The Test is home to the Houghton club, founded in 1822, where a quarter of members are lords and knights. Among those who have taken their rods to this exclusive stretch of water – the 11 miles of banks are valued at £600 a foot – are Jimmy Carter, George Bush Snr and Prince Charles, as well as other highly recognisable anglers such as Eric Clapton, Vinnie Jones, Ian Botham and Marco Pierre White.

The wader-wearing gentry are gesticulating upstream at a sewage treatment works, and have hired consultants to take samples of the water to try to prove their case. And they are now embroiled in a legal battle against the Environment Agency for not handing over all its files on the matter.

With things turning ugly, the Information Commissioner's Office has now intervened and ruled that civil servants must open their files and help the celebrity anglers get to the bottom of their whiffy problem.

The Commissioner noted that the river "is known as one of the primary chalk streams in England. It is noted by some as the birthplace of modern fly fishing and has been mentioned in literature for its fine fishing."

The chairman of the local Test and Itchen Association, whose members include those of the Houghton club, the Duke of Northumberland and Mr Paxman, is Sir Chips Keswick, a director of the Bank of England and the former chairman of De Beers diamonds.
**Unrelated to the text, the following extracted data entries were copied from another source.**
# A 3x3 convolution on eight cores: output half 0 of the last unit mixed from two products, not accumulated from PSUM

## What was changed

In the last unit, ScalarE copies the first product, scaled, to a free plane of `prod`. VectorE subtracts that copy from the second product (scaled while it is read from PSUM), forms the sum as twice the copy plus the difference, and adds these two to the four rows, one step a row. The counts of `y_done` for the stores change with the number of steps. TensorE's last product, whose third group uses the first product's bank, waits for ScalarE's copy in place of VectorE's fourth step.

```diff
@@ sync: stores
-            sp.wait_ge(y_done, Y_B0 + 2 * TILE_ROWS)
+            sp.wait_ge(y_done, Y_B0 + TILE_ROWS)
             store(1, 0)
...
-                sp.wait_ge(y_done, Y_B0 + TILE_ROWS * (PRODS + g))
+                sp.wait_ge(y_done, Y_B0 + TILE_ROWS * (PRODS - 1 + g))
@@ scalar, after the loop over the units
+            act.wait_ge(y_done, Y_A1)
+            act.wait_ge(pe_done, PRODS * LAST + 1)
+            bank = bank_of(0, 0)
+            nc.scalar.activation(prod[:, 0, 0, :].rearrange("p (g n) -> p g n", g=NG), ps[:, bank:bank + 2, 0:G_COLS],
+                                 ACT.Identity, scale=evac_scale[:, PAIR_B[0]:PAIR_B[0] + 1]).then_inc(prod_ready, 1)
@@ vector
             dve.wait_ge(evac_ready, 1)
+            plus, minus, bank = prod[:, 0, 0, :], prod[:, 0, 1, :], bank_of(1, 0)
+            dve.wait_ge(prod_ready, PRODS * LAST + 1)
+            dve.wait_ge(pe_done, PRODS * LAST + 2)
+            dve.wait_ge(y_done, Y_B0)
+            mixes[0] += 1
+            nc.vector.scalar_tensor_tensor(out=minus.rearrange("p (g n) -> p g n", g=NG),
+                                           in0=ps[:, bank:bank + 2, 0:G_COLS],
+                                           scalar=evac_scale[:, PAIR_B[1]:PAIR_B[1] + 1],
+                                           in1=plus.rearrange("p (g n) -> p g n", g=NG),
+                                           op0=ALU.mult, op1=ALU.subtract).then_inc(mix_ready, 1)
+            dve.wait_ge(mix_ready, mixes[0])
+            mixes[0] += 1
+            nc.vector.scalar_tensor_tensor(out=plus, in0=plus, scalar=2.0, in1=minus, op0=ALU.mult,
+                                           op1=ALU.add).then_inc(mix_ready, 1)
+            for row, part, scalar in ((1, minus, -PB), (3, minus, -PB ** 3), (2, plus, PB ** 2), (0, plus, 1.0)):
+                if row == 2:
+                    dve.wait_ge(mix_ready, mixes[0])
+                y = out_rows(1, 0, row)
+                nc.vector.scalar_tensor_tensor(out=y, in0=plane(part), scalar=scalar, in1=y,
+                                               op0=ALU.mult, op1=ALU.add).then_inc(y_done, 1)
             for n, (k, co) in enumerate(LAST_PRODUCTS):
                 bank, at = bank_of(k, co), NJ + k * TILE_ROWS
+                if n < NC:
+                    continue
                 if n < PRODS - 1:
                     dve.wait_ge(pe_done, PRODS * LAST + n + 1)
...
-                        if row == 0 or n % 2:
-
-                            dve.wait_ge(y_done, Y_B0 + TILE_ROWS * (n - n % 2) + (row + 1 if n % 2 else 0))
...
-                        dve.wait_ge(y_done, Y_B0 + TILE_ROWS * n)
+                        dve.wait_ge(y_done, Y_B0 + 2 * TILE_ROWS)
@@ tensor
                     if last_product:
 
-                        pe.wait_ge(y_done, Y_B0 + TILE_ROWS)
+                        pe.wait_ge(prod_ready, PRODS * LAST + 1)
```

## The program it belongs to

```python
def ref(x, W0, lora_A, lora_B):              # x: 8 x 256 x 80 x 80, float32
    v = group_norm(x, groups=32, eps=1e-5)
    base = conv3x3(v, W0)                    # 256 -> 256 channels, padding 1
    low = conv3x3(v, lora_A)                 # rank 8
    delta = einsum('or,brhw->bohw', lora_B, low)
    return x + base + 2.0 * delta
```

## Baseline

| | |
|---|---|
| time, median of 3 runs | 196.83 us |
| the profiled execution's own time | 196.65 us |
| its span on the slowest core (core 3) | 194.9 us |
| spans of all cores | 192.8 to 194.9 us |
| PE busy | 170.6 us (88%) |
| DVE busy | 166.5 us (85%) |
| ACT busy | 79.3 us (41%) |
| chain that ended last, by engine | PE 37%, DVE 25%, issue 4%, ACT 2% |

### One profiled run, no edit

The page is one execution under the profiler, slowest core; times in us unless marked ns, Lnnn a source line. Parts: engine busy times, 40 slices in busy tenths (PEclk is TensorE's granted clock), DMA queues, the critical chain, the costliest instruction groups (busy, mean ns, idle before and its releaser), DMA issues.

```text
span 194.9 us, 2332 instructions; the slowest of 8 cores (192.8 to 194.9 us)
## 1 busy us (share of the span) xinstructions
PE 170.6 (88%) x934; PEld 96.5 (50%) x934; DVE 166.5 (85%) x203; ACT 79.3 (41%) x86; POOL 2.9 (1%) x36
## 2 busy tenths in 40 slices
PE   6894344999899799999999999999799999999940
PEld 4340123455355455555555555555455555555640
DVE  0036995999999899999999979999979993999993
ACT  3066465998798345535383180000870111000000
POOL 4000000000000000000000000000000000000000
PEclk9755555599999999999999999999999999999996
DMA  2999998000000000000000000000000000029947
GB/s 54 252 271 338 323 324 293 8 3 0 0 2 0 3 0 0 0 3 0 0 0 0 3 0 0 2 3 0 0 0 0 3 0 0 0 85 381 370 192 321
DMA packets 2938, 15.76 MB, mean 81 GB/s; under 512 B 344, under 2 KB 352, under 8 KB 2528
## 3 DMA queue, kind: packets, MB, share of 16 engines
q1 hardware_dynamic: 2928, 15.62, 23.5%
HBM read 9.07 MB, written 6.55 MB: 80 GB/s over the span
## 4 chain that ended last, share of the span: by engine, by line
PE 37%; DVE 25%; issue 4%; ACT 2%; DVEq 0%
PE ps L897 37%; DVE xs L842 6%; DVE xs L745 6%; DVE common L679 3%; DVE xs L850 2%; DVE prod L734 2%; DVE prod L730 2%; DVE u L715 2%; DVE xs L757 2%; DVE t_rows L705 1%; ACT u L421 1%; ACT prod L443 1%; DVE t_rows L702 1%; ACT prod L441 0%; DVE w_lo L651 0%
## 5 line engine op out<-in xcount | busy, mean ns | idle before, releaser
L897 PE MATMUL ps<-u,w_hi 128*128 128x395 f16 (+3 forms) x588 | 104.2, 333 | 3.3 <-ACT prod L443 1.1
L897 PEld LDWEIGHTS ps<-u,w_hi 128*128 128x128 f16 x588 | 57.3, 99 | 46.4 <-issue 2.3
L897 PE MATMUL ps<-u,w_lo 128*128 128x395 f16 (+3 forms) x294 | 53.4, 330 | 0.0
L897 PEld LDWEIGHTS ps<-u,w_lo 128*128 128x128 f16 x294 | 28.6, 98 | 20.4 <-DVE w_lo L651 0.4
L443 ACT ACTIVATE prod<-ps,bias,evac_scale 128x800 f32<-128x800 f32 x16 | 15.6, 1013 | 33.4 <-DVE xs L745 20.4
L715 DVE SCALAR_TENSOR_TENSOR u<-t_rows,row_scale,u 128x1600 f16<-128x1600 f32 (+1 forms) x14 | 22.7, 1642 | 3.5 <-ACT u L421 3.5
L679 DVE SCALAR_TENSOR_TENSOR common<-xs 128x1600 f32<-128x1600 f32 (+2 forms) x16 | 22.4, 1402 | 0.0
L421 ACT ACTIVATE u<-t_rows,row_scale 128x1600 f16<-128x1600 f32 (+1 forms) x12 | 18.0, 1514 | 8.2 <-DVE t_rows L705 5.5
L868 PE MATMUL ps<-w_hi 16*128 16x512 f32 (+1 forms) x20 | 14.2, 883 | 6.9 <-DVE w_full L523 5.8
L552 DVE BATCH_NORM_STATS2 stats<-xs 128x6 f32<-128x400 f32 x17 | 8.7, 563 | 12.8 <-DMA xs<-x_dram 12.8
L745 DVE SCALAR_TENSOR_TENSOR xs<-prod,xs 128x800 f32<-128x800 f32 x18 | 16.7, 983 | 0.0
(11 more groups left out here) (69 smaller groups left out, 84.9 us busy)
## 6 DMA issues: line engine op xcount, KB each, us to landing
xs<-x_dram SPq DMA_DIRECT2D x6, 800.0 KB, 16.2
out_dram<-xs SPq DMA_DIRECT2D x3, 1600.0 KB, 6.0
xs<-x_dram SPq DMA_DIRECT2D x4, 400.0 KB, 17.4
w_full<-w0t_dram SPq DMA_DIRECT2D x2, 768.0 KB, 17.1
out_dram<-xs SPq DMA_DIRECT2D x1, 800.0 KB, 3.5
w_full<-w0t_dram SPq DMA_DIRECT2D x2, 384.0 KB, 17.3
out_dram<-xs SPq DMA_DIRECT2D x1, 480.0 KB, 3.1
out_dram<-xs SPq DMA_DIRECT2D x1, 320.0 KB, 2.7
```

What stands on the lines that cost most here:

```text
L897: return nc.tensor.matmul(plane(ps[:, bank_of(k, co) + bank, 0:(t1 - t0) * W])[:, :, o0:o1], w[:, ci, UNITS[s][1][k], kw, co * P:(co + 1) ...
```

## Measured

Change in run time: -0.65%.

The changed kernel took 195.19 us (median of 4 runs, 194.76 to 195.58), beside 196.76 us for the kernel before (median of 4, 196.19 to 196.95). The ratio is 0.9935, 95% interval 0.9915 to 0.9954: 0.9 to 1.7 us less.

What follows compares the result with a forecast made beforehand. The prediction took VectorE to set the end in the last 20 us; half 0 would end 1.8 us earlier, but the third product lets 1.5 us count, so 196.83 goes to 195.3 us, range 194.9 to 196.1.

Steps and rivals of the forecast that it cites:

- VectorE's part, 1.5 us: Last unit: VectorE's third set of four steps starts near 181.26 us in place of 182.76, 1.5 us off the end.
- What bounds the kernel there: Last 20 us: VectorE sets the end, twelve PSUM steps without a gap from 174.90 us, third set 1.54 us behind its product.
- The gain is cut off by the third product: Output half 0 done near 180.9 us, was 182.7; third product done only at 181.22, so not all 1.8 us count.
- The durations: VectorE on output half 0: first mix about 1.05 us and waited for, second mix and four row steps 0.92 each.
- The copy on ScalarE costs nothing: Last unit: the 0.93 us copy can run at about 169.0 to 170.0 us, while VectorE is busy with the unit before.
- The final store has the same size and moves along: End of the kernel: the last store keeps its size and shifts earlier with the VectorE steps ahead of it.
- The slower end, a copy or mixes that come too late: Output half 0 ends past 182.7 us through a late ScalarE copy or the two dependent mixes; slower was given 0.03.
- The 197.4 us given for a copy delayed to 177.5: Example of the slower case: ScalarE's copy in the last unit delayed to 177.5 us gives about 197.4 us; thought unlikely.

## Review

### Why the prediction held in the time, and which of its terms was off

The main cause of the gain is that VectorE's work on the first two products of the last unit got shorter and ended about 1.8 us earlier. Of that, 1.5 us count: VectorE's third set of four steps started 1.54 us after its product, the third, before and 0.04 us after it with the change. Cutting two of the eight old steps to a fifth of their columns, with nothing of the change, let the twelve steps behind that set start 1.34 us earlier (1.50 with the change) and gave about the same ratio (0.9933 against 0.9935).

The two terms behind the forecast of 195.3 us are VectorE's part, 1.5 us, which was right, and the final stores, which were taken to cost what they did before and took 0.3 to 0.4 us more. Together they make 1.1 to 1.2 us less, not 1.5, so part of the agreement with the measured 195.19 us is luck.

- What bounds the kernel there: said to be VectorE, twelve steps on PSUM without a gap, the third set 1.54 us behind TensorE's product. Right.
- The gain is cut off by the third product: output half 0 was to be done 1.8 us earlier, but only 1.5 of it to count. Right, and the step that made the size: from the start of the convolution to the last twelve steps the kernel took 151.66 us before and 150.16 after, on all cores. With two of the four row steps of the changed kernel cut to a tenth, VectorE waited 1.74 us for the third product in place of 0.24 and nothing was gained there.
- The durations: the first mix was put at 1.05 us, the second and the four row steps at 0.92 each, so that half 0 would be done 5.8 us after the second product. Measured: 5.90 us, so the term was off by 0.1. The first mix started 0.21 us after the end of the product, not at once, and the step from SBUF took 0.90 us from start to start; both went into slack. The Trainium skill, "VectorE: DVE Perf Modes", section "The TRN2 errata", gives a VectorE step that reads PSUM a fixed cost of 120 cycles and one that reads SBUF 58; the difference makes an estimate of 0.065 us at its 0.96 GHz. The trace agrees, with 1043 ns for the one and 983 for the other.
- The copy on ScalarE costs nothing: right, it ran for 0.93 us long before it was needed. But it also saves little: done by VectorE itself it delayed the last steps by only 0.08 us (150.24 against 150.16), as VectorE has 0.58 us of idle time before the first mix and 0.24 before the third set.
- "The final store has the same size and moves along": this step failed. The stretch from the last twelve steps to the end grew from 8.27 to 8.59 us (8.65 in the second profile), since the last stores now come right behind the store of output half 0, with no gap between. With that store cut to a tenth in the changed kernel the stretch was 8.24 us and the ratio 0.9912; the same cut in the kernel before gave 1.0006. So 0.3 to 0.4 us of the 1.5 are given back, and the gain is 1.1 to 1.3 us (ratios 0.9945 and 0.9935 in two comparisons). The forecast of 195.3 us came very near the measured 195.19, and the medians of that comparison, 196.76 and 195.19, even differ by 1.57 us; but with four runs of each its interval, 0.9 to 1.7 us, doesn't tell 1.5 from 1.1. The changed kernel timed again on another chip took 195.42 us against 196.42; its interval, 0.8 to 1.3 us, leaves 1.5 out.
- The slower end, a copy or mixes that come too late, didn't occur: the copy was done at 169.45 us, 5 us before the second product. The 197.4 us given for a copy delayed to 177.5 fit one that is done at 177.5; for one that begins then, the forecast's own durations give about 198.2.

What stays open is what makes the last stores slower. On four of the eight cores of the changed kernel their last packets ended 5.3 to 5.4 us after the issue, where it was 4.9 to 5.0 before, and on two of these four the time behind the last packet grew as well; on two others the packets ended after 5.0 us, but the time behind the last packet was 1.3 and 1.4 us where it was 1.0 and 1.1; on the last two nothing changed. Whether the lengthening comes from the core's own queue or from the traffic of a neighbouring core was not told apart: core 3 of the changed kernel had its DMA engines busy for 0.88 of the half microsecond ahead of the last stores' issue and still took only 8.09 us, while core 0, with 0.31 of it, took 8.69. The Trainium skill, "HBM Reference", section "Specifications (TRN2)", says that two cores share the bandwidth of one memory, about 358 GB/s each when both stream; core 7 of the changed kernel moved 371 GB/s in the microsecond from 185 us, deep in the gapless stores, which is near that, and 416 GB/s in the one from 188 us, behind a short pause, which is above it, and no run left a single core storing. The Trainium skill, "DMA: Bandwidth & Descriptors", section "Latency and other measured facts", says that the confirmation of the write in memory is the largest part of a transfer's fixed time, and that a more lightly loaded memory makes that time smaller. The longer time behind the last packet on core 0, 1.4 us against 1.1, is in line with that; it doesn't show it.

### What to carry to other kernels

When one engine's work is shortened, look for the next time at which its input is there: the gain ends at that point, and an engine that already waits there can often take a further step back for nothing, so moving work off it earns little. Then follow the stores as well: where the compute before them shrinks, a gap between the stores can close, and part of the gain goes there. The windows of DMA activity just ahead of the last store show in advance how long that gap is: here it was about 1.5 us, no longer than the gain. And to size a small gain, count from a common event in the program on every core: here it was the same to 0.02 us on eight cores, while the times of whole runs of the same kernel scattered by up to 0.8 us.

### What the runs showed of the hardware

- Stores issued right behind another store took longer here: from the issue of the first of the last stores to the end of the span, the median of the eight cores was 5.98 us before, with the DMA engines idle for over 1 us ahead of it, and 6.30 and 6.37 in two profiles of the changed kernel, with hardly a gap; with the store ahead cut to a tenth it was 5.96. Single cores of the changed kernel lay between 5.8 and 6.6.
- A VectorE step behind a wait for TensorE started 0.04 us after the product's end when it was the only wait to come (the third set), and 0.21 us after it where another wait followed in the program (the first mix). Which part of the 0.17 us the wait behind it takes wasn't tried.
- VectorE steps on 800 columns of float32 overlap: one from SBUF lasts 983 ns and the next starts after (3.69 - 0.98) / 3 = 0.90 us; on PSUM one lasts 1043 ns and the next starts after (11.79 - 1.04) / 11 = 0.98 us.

He said: "The middle and lower Test remained coloured... It becomes more and more obvious that we must be prepared to do more ourselves to provide the protection which the rivers require."

Shaun Leonard, director of the Wild Trout Trust, said the problem was recurring and needed to be tackled urgently to make sure that the spot didn't lose its prestige. "The Test has massive historical significance as one of the homes of traditional fly fishing methods," he said. "It's retained that cache through to today.

"There are some very, very famous fishing clubs there – the Houghton Club, Mottisfont Fishing Club. They have attracted the higher-profile members, and it's become a self-perpetuating thing." Most of the trout are farmed, although there are small wild populations.

The initial victory over the Environment Agency has not prompted wild celebrations. Robert Pryor QC, president of the Houghton Club, said: "Naturally we are pleased and we hope to get the information we requested. We have nothing more to say."

The Test river is also noted for an incident in 1998 when the television presenter Chris Tarrant broke his arm falling out of a tree while trying to get a better view of the teeming waters.